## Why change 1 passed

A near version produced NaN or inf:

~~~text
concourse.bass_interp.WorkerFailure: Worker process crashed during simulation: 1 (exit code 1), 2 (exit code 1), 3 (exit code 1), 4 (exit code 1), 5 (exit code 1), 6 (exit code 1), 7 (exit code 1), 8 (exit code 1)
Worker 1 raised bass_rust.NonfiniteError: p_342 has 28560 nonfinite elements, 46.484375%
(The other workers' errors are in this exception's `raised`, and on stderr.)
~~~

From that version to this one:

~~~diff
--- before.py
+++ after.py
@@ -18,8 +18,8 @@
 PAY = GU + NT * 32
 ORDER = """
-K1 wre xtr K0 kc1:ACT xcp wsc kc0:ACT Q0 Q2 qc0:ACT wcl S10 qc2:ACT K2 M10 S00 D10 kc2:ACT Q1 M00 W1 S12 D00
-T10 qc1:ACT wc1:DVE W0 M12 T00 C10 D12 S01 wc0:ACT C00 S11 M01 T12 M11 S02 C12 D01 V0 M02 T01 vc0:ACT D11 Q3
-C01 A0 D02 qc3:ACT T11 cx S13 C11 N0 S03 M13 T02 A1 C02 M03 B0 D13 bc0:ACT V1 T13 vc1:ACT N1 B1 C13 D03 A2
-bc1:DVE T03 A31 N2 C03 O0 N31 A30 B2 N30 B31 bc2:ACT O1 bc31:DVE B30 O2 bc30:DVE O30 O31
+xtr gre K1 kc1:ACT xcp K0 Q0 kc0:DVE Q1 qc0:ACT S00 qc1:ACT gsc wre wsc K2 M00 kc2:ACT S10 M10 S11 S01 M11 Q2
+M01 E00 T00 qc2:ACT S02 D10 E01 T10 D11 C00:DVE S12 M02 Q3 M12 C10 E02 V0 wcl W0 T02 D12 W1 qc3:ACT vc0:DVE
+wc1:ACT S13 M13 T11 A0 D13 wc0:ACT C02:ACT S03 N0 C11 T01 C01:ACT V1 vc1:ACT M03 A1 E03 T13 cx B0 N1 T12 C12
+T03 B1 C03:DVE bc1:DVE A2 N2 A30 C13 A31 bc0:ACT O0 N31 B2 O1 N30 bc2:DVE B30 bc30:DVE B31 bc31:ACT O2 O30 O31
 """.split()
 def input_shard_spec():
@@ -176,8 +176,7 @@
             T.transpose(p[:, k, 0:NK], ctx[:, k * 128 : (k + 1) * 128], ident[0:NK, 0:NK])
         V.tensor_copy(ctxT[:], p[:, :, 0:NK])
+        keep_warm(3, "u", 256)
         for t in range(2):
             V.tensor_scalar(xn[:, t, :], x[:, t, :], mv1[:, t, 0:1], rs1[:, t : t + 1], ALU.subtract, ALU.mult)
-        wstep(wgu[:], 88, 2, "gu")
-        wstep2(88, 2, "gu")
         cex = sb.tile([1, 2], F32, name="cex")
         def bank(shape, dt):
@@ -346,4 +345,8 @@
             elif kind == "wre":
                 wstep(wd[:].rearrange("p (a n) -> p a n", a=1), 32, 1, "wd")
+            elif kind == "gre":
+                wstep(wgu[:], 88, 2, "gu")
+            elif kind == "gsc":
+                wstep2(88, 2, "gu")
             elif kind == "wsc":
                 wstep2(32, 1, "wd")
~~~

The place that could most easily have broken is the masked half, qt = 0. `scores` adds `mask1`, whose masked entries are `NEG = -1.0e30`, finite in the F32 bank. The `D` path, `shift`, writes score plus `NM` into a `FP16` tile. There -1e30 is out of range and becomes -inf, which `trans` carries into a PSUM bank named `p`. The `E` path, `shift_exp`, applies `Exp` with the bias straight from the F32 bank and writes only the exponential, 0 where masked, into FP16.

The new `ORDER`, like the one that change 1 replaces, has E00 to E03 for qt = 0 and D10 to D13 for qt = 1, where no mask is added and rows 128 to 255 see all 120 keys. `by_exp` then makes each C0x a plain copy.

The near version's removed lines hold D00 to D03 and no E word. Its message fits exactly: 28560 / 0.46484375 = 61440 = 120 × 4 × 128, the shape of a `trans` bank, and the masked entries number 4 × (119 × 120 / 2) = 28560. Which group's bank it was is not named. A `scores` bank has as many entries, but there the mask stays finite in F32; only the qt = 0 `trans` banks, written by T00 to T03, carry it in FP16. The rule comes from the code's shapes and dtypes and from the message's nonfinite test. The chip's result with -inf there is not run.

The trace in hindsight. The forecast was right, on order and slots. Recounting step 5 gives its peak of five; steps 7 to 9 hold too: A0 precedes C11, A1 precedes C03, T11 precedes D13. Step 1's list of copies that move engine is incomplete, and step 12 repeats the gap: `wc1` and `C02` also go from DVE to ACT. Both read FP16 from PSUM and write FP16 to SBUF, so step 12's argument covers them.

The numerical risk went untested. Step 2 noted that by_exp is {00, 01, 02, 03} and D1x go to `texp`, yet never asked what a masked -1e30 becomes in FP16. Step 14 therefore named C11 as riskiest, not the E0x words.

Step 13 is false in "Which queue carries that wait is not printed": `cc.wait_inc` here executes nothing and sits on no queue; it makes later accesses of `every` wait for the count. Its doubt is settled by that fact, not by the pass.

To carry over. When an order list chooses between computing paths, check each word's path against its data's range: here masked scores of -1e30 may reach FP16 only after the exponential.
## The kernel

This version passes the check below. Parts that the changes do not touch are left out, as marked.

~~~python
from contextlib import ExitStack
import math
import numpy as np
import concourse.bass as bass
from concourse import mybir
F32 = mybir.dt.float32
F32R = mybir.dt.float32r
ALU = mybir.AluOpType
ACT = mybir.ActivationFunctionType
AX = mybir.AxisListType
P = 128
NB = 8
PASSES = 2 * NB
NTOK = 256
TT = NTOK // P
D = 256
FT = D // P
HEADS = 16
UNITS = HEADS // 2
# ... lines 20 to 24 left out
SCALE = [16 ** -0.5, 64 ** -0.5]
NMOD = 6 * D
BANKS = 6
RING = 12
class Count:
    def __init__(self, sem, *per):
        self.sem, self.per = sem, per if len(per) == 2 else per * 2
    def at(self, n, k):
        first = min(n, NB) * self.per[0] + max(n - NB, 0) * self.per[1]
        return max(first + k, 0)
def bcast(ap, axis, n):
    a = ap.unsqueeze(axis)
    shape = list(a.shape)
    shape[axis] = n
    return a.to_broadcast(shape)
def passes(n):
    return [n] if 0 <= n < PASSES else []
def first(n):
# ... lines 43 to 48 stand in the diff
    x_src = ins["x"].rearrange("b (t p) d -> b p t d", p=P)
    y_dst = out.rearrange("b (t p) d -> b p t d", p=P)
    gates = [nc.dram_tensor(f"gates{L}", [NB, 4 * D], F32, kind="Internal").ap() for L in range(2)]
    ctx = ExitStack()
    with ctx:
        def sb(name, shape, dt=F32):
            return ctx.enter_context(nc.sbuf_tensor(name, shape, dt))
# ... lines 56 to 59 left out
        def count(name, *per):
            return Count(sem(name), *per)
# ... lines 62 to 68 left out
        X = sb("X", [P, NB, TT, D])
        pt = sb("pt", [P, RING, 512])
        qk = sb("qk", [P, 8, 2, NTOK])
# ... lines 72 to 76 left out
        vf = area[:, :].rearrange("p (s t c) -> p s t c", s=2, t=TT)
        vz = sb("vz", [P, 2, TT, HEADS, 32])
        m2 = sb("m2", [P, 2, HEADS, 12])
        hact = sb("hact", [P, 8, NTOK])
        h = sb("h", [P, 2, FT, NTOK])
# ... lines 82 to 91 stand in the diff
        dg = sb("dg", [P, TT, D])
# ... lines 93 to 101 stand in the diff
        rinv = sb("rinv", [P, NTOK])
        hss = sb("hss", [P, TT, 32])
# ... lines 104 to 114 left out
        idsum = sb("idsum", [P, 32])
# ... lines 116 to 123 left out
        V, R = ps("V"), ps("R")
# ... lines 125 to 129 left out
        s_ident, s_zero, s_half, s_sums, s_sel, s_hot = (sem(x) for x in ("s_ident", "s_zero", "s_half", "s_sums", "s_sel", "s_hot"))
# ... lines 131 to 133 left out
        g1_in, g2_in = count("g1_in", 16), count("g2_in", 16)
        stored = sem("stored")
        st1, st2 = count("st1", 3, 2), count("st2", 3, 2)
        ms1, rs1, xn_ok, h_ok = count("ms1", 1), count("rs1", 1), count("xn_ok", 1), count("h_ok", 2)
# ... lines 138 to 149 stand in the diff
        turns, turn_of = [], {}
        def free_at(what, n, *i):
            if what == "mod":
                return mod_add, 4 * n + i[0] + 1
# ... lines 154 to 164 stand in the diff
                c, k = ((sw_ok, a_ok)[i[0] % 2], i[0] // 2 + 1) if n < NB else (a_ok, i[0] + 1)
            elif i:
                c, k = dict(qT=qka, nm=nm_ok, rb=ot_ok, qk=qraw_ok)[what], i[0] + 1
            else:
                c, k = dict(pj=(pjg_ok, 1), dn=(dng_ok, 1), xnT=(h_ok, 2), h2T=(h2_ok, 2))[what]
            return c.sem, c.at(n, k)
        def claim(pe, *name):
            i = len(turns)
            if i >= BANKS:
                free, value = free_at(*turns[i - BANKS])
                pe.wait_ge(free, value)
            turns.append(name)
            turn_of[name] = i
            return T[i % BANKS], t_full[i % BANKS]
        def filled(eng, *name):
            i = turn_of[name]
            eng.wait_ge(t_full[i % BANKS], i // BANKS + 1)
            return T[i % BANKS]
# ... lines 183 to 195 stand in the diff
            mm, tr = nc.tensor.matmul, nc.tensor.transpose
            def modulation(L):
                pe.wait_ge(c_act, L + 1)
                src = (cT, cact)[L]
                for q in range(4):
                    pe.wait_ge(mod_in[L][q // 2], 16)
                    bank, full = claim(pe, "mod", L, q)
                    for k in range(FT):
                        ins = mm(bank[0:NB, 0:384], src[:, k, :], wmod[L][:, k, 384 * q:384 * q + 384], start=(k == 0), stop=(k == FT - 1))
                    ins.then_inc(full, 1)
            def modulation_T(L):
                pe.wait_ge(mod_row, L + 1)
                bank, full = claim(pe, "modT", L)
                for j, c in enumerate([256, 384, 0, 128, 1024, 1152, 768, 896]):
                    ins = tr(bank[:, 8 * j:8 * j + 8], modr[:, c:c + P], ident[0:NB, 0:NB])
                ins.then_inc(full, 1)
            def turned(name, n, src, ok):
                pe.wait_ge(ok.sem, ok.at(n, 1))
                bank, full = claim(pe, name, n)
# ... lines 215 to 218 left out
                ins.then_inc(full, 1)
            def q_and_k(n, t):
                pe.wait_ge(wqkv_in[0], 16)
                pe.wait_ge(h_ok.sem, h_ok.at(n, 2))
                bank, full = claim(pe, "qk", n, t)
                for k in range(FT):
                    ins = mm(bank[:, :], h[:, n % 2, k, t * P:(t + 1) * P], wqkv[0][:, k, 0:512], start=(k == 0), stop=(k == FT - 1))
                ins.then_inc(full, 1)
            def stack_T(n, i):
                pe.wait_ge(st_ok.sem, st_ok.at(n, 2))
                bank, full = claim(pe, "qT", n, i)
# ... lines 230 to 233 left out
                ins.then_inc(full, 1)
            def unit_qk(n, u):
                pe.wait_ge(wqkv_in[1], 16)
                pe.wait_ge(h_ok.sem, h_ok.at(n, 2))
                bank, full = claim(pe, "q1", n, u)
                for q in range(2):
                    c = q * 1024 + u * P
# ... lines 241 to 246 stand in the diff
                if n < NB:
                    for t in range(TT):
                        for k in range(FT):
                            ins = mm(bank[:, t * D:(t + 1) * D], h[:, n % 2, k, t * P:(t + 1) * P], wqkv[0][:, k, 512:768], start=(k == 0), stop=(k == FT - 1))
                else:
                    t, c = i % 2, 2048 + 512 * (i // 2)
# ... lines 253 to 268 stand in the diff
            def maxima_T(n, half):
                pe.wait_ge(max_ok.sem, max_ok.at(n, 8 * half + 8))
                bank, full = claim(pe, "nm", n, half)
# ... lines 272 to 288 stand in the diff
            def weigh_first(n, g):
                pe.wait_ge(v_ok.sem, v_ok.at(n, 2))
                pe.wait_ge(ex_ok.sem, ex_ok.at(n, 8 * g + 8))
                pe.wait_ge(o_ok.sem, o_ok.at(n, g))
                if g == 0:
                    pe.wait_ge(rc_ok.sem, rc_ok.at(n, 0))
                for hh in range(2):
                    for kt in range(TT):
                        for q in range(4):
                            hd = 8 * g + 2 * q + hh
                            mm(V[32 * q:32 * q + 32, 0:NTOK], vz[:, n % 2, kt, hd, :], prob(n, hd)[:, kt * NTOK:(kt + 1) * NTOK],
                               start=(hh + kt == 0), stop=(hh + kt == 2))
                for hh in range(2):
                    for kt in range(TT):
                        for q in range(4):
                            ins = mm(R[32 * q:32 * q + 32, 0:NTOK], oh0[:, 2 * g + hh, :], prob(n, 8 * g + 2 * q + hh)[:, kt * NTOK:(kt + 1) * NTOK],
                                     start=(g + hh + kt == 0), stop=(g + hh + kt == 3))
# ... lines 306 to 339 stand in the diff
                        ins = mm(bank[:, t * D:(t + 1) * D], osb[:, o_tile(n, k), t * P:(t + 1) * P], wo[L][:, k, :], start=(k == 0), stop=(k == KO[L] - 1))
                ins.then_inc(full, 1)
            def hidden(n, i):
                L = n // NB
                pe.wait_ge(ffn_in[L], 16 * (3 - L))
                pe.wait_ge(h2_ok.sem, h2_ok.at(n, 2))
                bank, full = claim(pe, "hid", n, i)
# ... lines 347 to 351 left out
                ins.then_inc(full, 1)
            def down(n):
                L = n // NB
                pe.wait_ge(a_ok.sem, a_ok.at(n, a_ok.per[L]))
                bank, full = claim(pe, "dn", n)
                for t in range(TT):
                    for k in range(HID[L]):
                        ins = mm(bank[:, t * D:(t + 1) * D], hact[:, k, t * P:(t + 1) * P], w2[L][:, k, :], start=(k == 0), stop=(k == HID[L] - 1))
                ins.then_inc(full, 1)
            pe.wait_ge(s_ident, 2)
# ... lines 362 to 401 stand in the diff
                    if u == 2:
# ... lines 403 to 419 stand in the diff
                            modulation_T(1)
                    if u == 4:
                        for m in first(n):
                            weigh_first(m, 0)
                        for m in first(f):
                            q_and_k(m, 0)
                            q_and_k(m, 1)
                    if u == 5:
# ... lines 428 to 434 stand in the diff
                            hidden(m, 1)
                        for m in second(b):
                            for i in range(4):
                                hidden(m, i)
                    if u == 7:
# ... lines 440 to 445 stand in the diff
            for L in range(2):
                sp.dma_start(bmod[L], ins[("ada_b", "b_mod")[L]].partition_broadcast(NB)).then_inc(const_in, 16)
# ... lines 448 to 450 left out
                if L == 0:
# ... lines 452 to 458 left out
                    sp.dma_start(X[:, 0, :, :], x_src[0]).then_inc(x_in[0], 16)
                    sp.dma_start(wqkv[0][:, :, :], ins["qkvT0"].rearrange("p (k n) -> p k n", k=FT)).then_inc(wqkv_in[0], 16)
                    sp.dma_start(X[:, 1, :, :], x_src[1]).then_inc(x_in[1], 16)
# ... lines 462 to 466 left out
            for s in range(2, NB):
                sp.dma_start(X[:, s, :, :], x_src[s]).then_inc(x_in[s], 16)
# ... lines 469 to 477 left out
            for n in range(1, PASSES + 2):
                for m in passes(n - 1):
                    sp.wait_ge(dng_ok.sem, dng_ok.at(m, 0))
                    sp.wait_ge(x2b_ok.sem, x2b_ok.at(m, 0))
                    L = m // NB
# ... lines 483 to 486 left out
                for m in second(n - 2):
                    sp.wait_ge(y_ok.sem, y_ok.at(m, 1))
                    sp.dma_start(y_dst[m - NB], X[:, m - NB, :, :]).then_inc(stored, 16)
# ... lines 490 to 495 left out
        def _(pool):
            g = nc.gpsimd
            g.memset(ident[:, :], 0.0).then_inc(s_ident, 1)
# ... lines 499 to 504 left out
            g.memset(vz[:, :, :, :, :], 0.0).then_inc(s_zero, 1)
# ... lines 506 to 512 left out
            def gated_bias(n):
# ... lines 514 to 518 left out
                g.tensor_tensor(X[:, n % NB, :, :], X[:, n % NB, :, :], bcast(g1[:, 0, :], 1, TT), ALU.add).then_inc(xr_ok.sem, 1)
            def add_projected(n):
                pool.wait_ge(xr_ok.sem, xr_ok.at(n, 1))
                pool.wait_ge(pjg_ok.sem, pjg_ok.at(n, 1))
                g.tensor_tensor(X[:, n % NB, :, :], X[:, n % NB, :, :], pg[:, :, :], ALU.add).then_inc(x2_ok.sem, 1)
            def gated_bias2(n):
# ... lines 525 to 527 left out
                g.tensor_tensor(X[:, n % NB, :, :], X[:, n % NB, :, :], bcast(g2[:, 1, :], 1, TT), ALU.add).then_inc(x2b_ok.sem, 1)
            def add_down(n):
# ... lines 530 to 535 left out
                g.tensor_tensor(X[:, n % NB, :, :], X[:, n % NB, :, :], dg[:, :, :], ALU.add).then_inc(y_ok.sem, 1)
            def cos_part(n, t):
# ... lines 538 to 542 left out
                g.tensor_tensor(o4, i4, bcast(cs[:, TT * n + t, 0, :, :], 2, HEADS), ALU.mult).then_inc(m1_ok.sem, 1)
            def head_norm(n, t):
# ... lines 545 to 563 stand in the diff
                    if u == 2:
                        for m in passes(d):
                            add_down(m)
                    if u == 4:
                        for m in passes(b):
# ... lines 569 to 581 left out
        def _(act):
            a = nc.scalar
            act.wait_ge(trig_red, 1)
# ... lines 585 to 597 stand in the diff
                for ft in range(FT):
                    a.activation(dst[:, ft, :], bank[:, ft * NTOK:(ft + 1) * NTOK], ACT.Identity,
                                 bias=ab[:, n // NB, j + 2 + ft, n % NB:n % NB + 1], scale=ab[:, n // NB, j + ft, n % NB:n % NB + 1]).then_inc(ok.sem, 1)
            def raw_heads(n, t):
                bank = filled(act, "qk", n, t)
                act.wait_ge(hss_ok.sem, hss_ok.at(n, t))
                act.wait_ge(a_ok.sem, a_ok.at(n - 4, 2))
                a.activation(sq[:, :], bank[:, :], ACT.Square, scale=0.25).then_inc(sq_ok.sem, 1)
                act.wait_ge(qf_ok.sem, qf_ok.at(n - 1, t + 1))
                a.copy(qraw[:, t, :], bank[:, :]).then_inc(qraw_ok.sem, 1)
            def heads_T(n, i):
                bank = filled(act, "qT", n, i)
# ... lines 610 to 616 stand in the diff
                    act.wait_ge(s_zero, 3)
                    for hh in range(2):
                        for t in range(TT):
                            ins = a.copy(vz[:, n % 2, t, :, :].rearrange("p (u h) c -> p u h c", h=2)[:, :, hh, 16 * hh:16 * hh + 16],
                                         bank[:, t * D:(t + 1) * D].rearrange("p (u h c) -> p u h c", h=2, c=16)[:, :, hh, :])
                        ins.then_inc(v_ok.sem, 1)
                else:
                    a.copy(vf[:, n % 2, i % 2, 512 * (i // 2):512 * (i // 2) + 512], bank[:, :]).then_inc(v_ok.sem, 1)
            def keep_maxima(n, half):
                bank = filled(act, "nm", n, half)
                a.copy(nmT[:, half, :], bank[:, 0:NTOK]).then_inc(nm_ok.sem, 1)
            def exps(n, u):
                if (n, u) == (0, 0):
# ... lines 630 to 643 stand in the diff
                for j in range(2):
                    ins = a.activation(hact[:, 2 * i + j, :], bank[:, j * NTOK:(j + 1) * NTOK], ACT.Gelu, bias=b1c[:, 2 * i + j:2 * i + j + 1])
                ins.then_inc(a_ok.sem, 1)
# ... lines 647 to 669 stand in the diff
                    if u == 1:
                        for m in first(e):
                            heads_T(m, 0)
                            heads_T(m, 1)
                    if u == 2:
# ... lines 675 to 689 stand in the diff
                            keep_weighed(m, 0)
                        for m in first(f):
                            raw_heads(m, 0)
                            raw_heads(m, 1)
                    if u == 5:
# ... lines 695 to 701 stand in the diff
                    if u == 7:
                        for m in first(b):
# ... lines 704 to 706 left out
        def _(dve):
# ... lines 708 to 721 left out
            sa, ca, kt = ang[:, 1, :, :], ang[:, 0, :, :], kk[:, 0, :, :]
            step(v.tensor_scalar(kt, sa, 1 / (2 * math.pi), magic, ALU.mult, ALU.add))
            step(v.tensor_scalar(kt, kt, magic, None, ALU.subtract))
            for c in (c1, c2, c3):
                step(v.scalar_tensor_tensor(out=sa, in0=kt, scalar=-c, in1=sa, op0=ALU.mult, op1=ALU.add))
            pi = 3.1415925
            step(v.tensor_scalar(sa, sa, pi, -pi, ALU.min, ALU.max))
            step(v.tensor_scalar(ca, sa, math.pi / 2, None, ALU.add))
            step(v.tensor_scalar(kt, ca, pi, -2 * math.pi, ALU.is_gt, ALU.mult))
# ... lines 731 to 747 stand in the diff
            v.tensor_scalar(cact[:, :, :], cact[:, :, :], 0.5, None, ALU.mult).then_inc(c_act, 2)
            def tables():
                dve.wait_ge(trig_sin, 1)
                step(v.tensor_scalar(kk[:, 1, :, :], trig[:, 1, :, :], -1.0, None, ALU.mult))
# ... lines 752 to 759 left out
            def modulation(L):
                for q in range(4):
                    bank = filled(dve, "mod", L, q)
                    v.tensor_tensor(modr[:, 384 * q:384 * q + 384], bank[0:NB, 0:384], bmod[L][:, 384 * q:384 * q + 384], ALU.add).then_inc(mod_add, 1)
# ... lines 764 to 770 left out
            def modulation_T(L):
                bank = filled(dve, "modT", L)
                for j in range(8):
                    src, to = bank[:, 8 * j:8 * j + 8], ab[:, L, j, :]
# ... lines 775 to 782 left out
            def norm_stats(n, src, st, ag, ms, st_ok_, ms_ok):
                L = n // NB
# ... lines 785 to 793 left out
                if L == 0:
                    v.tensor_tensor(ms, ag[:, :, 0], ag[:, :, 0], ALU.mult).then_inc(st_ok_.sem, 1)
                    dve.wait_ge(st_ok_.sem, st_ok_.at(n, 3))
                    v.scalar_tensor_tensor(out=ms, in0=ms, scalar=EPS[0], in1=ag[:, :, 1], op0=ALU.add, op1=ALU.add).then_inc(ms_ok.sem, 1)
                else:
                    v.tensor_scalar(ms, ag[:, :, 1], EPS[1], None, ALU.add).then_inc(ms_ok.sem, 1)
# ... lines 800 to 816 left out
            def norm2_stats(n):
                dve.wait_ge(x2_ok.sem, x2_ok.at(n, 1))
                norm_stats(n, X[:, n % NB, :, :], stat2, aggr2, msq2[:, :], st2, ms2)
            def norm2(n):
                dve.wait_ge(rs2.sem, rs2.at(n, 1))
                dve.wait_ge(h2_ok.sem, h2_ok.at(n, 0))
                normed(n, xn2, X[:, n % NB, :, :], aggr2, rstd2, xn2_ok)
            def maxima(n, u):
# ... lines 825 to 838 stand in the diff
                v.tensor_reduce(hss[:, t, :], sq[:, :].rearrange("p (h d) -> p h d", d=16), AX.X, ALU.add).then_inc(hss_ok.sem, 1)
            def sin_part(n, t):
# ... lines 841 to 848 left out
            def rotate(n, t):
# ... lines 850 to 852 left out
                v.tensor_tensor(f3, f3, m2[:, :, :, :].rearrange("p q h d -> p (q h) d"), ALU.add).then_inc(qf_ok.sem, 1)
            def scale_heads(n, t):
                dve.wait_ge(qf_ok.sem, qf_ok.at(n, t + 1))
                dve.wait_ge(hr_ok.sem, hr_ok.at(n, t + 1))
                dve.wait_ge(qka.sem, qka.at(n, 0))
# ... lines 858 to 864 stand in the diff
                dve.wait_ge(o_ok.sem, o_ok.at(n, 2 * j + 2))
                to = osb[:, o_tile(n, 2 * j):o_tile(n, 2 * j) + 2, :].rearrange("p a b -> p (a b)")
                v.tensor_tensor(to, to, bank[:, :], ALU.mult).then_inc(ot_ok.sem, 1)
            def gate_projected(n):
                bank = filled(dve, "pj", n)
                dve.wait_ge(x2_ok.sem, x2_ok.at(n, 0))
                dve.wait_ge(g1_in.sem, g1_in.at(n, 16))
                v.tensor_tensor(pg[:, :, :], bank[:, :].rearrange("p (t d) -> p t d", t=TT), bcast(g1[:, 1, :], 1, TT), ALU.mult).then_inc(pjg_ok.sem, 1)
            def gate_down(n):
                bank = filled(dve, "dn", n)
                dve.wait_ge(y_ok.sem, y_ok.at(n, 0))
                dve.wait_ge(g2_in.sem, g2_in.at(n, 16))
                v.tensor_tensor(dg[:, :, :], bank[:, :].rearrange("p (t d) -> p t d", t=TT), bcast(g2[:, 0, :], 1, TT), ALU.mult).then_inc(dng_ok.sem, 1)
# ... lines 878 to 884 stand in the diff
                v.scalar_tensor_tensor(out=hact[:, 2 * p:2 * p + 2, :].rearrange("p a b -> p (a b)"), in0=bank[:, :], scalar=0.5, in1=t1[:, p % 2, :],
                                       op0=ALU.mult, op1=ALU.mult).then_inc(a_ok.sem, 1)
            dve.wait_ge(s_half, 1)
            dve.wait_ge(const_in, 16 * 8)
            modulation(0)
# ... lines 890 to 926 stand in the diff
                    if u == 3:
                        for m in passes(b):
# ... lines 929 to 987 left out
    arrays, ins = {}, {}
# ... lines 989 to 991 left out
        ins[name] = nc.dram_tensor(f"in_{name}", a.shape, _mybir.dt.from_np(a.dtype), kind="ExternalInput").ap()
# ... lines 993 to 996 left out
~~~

————

Work to complete >>
Starting with the first line of the listing, output each line exactly until you have included the one containing "S11 S01 M11 Q2".

Task answer >>
## Why change 1 passed

A near version produced NaN or inf:

~~~text
concourse.bass_interp.WorkerFailure: Worker process crashed during simulation: 1 (exit code 1), 2 (exit code 1), 3 (exit code 1), 4 (exit code 1), 5 (exit code 1), 6 (exit code 1), 7 (exit code 1), 8 (exit code 1)
Worker 1 raised bass_rust.NonfiniteError: p_342 has 28560 nonfinite elements, 46.484375%
(The other workers' errors are in this exception's `raised`, and on stderr.)
~~~

From that version to this one:

~~~diff
--- before.py
+++ after.py
@@ -18,8 +18,8 @@
 PAY = GU + NT * 32
 ORDER = """
-K1 wre xtr K0 kc1:ACT xcp wsc kc0:ACT Q0 Q2 qc0:ACT wcl S10 qc2:ACT K2 M10 S00 D10 kc2:ACT Q1 M00 W1 S12 D00
-T10 qc1:ACT wc1:DVE W0 M12 T00 C10 D12 S01 wc0:ACT C00 S11 M01 T12 M11 S02 C12 D01 V0 M02 T01 vc0:ACT D11 Q3
-C01 A0 D02 qc3:ACT T11 cx S13 C11 N0 S03 M13 T02 A1 C02 M03 B0 D13 bc0:ACT V1 T13 vc1:ACT N1 B1 C13 D03 A2
-bc1:DVE T03 A31 N2 C03 O0 N31 A30 B2 N30 B31 bc2:ACT O1 bc31:DVE B30 O2 bc30:DVE O30 O31
+xtr gre K1 kc1:ACT xcp K0 Q0 kc0:DVE Q1 qc0:ACT S00 qc1:ACT gsc wre wsc K2 M00 kc2:ACT S10 M10 S11 S01 M11 Q2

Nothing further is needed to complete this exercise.